Kate pulled the silver handgun from her waistband, slid open the cylinder to reveal six bullets, and swung it closed.
“Keep your heads down! Get the supplies to the vehicles!” Marcus’s voice traveled from the third metal building.
“Stay here. Don’t make a sound until I come back.”
Nick took his rifle in his hands and exited the building. Nerves pricked at the back of his neck, reminding him to stay vigilant. Voices swirled around, and bodies rushed to collect the looted items. Marcus trained his rifle on the hangars centered in the middle of the airfield. His eye was pressed against the scope, searching every opening.
Staying against the fence line, Nick and Marcus walked on tactical feet, clutching their firearms. They stayed low to the ground as they crossed the asphalt toward the first of thehangars. The mouth of the building stood wide open, with a small aircraft sitting askew inside.

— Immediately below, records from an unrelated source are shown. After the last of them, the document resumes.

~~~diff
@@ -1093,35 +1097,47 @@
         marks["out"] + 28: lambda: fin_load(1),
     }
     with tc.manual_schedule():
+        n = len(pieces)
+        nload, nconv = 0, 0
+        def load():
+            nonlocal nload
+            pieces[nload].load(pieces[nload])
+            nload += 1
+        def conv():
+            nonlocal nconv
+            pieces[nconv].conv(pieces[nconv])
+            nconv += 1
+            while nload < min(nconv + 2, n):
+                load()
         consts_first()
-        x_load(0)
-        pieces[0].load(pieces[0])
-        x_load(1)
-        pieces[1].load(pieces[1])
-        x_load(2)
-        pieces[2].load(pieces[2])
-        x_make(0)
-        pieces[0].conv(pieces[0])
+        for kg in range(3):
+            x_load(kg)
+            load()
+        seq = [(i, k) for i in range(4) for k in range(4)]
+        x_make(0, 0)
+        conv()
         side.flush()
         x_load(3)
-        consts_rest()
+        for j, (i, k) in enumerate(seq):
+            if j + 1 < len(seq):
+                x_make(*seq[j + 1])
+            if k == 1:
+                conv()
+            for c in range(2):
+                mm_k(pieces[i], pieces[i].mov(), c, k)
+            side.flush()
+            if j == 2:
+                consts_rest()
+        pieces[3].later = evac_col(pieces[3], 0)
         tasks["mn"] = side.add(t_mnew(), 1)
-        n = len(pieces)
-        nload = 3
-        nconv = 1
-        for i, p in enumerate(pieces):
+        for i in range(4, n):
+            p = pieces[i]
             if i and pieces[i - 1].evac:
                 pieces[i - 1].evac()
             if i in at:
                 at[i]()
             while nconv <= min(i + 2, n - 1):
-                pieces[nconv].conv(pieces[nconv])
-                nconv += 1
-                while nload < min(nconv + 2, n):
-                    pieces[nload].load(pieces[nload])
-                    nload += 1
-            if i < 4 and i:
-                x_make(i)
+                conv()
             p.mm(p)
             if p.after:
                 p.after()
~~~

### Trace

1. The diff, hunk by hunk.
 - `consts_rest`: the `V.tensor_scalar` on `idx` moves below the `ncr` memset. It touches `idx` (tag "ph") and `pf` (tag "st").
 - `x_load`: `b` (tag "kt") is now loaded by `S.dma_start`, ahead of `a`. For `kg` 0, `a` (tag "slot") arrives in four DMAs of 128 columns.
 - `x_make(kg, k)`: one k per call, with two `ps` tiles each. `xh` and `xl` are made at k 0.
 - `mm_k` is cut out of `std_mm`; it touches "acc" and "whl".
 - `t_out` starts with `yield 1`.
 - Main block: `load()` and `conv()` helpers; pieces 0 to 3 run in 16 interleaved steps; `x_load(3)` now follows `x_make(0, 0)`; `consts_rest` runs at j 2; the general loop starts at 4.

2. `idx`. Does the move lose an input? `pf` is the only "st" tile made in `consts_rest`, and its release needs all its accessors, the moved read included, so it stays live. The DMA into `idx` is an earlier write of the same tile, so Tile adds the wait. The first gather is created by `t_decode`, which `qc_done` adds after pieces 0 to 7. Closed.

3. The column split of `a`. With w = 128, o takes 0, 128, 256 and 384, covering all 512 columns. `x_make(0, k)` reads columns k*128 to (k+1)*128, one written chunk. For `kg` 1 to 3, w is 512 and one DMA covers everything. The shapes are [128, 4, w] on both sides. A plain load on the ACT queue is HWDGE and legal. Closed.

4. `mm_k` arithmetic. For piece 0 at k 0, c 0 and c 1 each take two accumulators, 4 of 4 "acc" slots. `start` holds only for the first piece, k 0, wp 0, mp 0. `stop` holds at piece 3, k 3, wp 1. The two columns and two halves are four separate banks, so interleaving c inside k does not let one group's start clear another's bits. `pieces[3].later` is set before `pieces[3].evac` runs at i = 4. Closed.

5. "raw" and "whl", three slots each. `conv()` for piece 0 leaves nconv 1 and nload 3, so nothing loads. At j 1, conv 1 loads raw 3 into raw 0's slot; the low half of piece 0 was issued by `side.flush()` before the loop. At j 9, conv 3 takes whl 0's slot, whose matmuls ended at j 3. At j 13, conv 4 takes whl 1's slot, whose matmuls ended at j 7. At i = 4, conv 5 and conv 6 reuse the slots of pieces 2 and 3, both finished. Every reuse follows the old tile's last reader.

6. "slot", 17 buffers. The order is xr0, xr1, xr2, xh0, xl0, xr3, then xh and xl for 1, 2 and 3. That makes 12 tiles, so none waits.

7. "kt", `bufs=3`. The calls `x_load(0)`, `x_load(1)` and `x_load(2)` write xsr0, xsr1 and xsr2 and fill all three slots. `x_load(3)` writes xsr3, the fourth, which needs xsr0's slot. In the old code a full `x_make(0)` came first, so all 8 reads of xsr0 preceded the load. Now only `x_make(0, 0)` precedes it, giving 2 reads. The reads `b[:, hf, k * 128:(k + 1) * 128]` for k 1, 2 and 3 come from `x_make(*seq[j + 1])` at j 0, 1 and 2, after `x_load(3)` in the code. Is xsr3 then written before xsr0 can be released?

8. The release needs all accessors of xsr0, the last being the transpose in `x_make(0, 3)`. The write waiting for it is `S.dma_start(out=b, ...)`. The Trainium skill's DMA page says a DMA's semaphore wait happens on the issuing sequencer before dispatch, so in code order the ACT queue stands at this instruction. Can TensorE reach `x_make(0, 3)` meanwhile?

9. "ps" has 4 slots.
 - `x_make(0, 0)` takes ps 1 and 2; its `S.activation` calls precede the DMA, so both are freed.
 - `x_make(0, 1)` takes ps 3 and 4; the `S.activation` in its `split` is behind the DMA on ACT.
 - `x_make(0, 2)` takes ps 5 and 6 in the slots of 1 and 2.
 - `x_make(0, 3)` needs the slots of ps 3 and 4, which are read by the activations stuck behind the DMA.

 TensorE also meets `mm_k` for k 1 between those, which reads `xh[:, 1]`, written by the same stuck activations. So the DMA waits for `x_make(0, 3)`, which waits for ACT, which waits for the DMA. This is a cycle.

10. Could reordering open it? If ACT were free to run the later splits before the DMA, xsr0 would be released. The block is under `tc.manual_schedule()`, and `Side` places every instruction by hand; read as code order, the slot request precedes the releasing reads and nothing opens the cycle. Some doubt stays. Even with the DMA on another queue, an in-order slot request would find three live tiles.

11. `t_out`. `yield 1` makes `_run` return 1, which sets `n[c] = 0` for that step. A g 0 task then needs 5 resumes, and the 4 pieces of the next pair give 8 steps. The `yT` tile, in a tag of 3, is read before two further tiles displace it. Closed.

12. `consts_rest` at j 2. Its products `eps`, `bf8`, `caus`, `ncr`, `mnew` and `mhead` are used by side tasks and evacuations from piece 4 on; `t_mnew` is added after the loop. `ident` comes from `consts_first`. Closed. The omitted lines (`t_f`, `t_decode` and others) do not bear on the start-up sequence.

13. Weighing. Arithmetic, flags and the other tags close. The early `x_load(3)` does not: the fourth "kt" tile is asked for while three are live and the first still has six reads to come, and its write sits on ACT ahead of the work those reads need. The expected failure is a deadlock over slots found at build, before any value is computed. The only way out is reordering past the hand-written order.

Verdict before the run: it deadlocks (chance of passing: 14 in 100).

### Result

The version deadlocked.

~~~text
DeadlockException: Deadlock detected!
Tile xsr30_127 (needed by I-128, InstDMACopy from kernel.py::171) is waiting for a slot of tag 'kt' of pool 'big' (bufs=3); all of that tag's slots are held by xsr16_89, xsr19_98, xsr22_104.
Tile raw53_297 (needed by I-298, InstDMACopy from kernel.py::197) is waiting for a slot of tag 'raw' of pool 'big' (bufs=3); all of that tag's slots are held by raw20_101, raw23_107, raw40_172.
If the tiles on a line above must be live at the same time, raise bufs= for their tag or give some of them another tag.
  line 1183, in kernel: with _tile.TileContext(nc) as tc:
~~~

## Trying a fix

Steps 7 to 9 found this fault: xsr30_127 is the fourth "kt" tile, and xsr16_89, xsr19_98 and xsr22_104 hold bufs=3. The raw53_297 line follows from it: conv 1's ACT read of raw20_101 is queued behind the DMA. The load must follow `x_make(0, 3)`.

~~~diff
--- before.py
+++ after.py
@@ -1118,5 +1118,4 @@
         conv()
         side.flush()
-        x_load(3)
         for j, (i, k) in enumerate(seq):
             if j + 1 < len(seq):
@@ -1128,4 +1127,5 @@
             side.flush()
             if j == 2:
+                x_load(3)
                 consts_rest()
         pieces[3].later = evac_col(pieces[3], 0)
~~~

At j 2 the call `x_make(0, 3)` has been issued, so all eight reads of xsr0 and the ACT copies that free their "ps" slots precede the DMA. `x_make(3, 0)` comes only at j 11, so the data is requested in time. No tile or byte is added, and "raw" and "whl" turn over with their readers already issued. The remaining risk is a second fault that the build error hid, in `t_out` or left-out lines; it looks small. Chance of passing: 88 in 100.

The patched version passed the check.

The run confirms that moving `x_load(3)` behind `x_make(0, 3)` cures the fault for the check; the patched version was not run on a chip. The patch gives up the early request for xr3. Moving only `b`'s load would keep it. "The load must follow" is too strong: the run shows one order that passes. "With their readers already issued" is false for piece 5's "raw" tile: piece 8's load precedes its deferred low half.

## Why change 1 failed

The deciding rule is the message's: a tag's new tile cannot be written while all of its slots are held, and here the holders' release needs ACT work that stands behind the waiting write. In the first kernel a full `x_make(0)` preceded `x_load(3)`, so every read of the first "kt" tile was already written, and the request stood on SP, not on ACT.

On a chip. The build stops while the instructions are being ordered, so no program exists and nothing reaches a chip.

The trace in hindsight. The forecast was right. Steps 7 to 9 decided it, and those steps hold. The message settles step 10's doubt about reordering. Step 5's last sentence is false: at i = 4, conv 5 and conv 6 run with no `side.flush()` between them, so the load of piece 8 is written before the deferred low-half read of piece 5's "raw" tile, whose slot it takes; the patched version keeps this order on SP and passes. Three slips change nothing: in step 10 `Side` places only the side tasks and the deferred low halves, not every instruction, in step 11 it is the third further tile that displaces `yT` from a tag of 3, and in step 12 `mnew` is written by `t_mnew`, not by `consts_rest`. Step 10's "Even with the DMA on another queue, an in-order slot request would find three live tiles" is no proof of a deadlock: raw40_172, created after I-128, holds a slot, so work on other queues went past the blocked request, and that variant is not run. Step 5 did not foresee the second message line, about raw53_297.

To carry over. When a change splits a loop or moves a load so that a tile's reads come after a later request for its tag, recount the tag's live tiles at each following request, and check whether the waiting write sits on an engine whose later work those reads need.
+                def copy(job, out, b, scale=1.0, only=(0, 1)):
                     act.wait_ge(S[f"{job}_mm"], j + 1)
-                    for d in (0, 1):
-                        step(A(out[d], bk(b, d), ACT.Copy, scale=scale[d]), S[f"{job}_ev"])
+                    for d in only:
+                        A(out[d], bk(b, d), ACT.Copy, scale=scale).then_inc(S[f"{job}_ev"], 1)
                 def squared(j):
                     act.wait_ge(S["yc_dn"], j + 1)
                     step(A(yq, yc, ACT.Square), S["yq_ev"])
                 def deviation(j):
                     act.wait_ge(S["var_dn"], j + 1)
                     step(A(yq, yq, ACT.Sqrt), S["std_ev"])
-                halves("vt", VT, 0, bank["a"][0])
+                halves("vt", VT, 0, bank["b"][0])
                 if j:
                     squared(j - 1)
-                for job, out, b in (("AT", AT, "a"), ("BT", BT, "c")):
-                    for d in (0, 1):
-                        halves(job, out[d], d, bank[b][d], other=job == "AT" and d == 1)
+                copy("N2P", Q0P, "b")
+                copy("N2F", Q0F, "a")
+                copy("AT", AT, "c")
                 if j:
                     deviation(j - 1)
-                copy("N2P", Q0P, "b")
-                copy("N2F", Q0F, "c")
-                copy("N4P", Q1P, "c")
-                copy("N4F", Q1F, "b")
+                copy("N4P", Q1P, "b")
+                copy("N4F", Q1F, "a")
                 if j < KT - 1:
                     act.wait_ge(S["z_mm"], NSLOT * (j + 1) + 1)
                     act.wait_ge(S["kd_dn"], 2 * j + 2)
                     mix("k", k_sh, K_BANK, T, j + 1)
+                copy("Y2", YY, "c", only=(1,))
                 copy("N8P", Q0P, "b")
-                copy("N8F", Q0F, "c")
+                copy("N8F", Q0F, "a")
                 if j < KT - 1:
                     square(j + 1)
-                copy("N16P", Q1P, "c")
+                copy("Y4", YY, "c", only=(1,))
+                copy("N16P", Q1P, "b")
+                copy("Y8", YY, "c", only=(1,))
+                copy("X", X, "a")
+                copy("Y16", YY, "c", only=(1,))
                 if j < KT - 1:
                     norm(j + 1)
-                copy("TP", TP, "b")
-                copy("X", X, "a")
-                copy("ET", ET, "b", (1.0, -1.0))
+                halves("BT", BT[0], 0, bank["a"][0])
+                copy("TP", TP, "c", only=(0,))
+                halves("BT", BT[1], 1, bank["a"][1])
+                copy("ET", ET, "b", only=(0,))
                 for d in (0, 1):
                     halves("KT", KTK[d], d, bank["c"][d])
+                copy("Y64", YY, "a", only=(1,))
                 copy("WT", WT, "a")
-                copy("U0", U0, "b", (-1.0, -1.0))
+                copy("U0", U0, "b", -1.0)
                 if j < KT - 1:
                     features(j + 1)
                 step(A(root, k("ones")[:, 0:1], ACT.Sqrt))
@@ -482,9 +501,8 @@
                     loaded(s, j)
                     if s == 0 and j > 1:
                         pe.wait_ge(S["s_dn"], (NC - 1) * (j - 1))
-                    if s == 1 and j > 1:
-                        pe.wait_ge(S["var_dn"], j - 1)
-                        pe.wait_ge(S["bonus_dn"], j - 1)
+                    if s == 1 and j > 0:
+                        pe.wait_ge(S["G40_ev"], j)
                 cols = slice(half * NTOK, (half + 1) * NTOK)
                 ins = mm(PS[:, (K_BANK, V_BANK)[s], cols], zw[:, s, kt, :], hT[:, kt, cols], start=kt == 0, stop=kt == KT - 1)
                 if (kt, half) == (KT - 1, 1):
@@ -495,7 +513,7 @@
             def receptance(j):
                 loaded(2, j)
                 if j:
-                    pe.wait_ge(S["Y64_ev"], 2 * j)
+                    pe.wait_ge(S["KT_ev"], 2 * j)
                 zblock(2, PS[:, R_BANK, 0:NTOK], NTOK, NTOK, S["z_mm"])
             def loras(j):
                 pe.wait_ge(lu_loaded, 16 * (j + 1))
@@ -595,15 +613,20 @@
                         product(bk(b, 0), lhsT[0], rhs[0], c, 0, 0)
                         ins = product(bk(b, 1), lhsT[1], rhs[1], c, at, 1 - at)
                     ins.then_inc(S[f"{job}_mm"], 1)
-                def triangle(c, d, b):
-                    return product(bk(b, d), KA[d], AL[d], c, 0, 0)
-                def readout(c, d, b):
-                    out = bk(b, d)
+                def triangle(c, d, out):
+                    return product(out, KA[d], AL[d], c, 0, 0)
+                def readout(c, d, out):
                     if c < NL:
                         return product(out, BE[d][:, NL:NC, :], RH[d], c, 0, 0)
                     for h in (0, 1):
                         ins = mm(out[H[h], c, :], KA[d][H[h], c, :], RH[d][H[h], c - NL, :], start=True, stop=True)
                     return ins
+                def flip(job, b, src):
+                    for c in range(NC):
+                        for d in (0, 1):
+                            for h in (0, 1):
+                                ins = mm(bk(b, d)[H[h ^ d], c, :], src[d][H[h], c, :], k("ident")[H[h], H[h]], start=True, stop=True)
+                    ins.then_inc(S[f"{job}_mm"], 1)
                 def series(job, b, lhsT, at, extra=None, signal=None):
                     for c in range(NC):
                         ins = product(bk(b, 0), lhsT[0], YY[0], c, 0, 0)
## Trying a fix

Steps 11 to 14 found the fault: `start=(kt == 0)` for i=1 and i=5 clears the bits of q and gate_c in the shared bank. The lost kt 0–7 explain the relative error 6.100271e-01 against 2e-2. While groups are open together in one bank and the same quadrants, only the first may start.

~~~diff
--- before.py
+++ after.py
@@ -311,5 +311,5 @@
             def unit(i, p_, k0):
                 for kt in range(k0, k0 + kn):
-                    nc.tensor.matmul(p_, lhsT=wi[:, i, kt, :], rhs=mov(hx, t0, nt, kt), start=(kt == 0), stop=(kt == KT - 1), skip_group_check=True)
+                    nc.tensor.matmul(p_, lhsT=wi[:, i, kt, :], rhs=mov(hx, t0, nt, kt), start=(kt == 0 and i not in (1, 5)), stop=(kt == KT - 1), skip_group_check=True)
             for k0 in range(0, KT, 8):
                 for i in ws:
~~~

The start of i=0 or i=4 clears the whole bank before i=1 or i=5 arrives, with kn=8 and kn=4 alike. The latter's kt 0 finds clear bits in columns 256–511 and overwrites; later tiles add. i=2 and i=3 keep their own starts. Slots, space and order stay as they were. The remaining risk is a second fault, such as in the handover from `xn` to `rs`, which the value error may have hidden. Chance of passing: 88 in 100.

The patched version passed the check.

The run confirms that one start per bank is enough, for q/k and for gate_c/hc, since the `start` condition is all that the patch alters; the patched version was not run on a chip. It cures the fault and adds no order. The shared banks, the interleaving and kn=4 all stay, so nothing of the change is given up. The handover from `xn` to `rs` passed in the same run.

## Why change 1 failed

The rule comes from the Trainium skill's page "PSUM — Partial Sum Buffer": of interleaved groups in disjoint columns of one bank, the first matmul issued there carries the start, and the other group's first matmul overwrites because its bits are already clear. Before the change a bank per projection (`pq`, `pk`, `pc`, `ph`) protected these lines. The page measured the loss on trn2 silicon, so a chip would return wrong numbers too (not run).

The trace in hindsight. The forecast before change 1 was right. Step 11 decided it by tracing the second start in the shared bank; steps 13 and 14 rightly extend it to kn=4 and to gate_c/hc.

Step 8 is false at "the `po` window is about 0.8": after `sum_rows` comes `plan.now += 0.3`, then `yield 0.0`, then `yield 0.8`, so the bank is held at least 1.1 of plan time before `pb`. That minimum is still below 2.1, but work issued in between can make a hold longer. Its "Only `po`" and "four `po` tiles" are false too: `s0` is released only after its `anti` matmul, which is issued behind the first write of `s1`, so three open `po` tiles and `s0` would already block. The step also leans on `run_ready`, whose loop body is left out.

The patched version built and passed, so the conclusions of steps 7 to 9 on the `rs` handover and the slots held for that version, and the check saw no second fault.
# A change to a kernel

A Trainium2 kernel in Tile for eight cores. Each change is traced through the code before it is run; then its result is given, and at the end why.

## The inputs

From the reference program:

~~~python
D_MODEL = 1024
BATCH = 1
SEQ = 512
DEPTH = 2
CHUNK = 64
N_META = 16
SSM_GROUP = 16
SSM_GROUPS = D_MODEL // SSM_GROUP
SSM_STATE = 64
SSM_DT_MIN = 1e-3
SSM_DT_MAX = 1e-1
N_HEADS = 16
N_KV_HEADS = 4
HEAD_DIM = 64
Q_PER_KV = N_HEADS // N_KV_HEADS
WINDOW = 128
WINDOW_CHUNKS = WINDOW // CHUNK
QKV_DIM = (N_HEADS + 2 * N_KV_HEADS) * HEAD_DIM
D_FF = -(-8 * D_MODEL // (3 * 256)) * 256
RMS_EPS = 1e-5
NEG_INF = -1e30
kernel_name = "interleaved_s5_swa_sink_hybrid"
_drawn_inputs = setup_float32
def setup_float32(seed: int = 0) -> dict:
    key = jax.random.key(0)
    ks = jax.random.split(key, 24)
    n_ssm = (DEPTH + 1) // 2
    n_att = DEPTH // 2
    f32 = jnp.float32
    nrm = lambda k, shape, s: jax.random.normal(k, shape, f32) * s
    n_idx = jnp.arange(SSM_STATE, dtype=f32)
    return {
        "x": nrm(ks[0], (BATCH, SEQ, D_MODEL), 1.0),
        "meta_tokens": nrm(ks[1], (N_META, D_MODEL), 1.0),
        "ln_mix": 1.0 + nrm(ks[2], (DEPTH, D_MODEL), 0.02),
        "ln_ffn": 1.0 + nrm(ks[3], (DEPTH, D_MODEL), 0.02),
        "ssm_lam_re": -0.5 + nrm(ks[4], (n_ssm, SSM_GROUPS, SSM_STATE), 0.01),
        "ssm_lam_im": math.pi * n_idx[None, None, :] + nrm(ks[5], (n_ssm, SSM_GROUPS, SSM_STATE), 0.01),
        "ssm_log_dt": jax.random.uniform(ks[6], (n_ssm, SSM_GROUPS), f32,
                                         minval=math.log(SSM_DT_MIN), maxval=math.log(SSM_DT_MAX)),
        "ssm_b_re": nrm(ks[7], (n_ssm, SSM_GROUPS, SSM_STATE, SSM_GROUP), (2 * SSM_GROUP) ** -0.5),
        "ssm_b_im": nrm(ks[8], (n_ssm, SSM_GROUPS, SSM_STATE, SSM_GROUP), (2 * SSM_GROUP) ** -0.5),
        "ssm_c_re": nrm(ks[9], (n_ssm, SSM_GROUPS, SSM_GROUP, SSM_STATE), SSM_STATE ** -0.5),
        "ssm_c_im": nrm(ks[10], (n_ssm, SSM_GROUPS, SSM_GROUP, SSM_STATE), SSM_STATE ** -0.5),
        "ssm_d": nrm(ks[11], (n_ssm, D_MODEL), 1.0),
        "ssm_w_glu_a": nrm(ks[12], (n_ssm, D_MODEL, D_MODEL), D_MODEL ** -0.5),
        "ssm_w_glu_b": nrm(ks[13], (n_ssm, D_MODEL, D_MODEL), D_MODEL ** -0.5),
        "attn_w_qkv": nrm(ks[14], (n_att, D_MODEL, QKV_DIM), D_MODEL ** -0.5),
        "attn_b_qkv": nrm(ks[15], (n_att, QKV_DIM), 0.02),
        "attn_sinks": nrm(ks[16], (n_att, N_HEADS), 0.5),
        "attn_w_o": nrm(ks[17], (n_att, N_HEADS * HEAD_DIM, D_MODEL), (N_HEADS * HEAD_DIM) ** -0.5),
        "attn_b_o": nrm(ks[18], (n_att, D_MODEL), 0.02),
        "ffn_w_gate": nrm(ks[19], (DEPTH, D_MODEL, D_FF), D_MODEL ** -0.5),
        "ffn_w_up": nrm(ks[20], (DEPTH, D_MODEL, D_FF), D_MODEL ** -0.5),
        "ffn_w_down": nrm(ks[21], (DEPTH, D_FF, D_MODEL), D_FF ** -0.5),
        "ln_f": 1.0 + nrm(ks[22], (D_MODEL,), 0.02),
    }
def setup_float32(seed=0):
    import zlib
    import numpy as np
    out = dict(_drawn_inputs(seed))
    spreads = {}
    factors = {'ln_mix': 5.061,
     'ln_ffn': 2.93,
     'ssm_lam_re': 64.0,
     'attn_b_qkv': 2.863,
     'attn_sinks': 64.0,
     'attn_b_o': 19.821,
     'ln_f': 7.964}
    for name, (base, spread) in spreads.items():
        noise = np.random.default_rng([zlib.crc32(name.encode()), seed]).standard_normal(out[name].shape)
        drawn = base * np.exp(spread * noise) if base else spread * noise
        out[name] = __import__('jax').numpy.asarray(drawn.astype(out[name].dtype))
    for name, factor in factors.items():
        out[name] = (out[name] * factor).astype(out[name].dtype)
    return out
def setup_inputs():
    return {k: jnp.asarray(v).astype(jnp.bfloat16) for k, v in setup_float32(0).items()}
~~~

Marcus and Nick sifted through the building, checking behind tool carts and supply crates. In one corner, a sleeping bag was laid out across the concrete. A lantern and a book sat beside it. Nick’s back hurt just looking over the sleeping arrangement.
This hangar was empty, and it was on to the next.
The two men waited on the inside of the hangar’s metal wall, one on either side of the opening. Peering out, they scanned the area for Infected while hoping to draw out gunfire. Voices from the group behind them carried across the pavement, but nothing met them from ahead. Nick sent a glance toward the metal building he had left Kate in, reminding himself that she was capable of fending off an enemy. It did little to quell his worries.
Marcus and Nick moved forward, each trained on their own side of the airfield. There was no time to construct a strategy beforehand. The men moved fluidly together as former agents of war.
The next, and final, hangar was much larger, housing both a helicopter and a jet. The expanse of the structure was not the most glaring detail. It was the smell. The men exchanged a concerned glance as an acrid odor penetrated their nostrils, before taking separate routes to clear the building. When they met in the middle behind the aircraft, the stench grew stronger, and their suspicions were confirmed.
Bodies. A stack of bodies had been piled behind large wooden crates. Mostly adult men but a few smaller corpses could be identified. All appeared to have succumbed to gunshot wounds and lay in various stages of decay.
From the backside of the hangar, empty pavement sprawled across for about a half mile until meeting the edges of the fence. The one-person sleeping bag told the story of a man striving to hoard valuable military-grade items that he would never need.